La loi 2011-2012 du 29 décembre 2011 relative au renforcement de la sécurité sanitaire du médicament et des produits de santé est venue modifier le Code de la Santé Publique (CSP). Elle comporte, cependant, deux articles affectant la portée du droit exclusif du titulaire d’un droit de propriété intellectuelle.

Elle dispose en effet dans un nouvel article L 5121-10-3 du CSP que « Le titulaire d’un droit de propriété intellectuelle protégeant l’apparence et la texture des formes pharmaceutiques orales d’une spécialité de référence au sens de l’article L. 5121-1 ne peut interdire que les formes pharmaceutiques orales d’une spécialité générique susceptibles d’être substituées à cette spécialité en application de l’article L. 5125-23 présentent une apparence et une texture identiques ou similaires ».

On se souviendra que par deux fois, une disposition de cette nature avait été votée pour être ensuite censurée, également par deux fois, par le Conseil Constitutionnel (Cons. Constit, 22 déc. 2009 et 4 août 2011, dec. N° 2009-596 DC et dec. N° 2011-640 DC). Cette fois-ci, cette limite aux droits de propriété intellectuelle est bel et bien adoptée.

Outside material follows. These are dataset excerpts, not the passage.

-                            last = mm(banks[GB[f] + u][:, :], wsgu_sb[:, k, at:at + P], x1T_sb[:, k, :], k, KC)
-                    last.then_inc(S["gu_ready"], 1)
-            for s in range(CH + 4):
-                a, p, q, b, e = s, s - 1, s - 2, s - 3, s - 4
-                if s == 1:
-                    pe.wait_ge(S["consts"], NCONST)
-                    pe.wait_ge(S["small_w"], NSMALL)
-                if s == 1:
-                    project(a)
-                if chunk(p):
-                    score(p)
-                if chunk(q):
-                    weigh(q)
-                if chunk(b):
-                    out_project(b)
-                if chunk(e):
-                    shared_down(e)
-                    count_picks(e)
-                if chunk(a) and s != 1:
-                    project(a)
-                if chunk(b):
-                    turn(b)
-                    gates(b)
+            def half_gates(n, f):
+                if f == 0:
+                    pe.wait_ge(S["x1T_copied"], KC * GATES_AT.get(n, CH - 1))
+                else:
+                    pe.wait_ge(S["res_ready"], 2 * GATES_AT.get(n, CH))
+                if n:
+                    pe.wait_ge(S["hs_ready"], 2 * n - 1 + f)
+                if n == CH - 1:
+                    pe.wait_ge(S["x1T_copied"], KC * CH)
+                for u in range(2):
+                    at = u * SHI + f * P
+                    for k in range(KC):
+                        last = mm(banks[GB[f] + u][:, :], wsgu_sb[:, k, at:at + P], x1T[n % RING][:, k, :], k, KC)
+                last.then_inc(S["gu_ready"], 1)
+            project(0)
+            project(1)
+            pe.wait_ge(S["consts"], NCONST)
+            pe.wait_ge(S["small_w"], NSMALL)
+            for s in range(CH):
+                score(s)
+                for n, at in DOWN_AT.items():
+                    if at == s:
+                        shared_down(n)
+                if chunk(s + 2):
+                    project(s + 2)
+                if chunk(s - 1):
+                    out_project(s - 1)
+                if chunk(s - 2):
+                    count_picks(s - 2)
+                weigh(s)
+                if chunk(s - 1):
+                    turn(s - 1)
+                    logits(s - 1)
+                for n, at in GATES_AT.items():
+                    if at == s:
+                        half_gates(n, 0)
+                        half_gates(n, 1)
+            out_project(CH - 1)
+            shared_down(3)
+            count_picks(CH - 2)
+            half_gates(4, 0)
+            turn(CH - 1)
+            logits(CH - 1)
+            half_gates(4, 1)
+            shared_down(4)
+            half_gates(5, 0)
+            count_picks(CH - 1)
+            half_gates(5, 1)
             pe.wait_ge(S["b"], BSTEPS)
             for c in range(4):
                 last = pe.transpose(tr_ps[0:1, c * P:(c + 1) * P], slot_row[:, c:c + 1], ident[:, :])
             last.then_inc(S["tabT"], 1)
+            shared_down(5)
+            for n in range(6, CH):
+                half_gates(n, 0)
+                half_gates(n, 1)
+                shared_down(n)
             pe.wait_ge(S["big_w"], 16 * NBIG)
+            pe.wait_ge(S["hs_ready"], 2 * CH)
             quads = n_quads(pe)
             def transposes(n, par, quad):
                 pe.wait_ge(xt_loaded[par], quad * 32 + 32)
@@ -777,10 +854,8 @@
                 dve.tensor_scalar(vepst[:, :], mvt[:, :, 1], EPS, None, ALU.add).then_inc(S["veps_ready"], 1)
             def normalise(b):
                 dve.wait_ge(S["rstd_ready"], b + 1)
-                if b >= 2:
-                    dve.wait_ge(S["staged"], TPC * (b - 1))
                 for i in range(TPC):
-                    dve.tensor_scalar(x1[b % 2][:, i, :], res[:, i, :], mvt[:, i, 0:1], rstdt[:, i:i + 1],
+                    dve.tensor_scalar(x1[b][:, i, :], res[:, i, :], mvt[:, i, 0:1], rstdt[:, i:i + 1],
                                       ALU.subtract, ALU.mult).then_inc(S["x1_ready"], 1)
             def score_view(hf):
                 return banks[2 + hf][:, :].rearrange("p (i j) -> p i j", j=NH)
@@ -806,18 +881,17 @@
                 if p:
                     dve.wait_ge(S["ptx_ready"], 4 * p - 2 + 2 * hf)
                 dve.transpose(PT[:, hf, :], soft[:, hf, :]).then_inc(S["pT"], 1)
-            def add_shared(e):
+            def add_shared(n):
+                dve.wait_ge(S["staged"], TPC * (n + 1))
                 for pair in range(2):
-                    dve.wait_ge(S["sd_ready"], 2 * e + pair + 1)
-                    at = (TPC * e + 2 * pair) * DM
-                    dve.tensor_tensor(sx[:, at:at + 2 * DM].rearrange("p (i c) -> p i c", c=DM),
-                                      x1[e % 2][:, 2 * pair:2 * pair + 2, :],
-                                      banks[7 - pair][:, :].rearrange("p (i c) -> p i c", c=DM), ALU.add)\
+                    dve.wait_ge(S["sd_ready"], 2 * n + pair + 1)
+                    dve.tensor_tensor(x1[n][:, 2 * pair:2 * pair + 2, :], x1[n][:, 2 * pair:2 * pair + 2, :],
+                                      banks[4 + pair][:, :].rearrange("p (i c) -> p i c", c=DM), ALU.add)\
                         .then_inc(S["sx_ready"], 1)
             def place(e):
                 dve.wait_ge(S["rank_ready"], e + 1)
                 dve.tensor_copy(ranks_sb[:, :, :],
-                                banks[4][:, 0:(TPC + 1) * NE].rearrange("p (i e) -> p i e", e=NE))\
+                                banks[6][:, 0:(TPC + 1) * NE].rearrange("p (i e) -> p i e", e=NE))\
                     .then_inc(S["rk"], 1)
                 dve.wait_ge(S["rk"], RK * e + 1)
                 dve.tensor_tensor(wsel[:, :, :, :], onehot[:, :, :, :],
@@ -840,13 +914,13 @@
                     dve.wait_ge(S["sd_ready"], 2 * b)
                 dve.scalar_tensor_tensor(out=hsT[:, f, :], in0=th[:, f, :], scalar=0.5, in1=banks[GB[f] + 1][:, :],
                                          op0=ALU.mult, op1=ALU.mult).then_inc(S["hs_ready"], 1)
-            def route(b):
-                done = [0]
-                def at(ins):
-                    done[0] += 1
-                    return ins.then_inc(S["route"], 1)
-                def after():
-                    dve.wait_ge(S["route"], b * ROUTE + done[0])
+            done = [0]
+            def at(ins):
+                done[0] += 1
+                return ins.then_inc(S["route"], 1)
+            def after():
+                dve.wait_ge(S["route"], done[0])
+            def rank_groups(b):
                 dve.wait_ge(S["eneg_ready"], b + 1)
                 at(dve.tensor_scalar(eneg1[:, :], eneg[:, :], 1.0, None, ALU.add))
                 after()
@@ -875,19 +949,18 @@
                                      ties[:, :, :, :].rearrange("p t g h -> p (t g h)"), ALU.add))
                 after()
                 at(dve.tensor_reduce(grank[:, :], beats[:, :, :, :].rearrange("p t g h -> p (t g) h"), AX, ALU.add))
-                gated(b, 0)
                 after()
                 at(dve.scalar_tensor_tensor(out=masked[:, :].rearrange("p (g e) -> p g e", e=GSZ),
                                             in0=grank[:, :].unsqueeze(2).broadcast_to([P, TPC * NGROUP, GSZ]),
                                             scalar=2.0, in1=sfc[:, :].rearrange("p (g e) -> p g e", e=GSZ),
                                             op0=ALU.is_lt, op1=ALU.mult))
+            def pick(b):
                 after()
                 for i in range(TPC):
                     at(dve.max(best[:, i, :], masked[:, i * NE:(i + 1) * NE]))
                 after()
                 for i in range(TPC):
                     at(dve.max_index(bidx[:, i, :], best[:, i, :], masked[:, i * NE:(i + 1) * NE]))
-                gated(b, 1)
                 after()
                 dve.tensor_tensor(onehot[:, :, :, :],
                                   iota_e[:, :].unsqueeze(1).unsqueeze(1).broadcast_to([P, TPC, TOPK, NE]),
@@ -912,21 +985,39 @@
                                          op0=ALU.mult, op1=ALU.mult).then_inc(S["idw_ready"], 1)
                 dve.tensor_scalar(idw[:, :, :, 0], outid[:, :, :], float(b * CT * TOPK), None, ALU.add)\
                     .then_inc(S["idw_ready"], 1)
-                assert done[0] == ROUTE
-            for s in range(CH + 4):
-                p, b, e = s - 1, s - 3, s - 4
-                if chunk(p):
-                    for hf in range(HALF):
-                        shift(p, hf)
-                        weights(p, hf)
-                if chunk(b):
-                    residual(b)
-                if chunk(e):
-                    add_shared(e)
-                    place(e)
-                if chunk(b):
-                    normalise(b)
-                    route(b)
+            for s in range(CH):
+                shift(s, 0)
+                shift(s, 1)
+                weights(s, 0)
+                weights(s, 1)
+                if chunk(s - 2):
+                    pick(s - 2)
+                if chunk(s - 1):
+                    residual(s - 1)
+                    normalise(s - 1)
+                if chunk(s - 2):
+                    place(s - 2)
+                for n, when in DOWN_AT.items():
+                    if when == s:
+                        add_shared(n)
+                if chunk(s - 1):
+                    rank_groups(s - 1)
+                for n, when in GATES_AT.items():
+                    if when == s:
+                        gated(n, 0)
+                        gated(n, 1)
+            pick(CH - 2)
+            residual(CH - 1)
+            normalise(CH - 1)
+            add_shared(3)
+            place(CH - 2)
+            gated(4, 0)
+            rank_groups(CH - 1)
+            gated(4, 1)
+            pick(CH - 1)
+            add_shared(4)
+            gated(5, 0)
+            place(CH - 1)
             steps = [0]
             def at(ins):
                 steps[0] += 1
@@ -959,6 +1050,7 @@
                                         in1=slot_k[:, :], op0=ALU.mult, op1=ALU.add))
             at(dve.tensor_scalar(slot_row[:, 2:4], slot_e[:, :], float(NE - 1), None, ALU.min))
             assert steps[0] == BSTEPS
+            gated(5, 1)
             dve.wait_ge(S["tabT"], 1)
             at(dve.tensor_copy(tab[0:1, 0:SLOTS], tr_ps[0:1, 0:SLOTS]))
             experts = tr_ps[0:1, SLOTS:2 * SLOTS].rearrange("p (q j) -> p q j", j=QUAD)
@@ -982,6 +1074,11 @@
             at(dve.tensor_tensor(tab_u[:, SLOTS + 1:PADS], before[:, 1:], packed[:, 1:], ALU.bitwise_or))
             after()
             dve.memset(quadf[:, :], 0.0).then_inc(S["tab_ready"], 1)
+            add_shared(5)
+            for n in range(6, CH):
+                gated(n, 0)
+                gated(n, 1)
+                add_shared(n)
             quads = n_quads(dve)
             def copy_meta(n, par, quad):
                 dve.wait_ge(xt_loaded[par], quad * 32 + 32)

En autorisant ainsi que les spécialités génériques destinées à être ingérées, puissent reproduire une apparence et une texture identique ou similaire aux médicaments princeps, le législateur réduit à peau de chagrin la protection accordée aux laboratoires pharmaceutiques sur la forme de leurs médicaments en vertu des droits de propriété intellectuelle, notamment en vertu des droits de marque ou de modèle. On notera que le texte ne fait pas de distinction quant à la nature du droit de propriété intellectuelle concerné et concerne donc tout autant le droit d’auteur ou des brevets. On notera également que le texte ne se préoccupe pas de la hiérarchie des normes et des droits de marque et de modèle créés par les Règlements communautaires, que la loi française ne peut en principe affecter.

Quant à la rédaction même du texte, elle semble moins facile à interpréter qu’il n’y parait puisqu’elle fait référence à deux notions « apparence et texture », qui sont des qualités indépendantes l’une de l’autre, ou tout du moins qui ne font pas nécessairement l’objet d’une protection cumulée alors qu’il est par ailleurs indiqué que ces notions sont protégées par « un droit de propriété intellectuelle ». Autrement dit, si cette disposition constitue en elle-même une atteinte aux droits des titulaires d’un droit de propriété intellectuelle, il n’en reste pas moins que son application conduira certainement à des litiges futurs, sur le point de savoir ce qu’il faut entendre par texture et si l’apparence et la texture doivent se cumuler dans un droit pour l’application du texte.

La seconde disposition du texte de loi a trait au droit des brevets et aux exceptions légales au droit exclusif du titulaire du brevet prévues par l’article L 613-5 du Code de la Propriété Intellectuelle. Ainsi, une exception nouvelle est ajoutée pour prévoir que les droits conférés par les brevets ne s’étendent pas « d) bis Aux actes nécessaires à l’obtention du visa de publicité mentionné à l’article L. 5122-9 du code de la santé publique ; ». Cette disposition vise elle aussi à faciliter la commercialisation des génériques, en permettant aux génériqueurs d’entreprendre les démarches visant à l’obtention du visa de publicité nécessaire à la promotion de leurs produits, sans attendre l’expiration du monopole attaché au brevet relatif au médicament princeps.

Brève : Depuis le 1er janvier 2012, le statut territorial de Saint-Barthélemy est modifié. Saint-Barthélemy n’est plus une Région Ultra-Périphérique de l’Union Européenne et devient un pays et territoire d’Outre-mer associé à l’Union Européenne.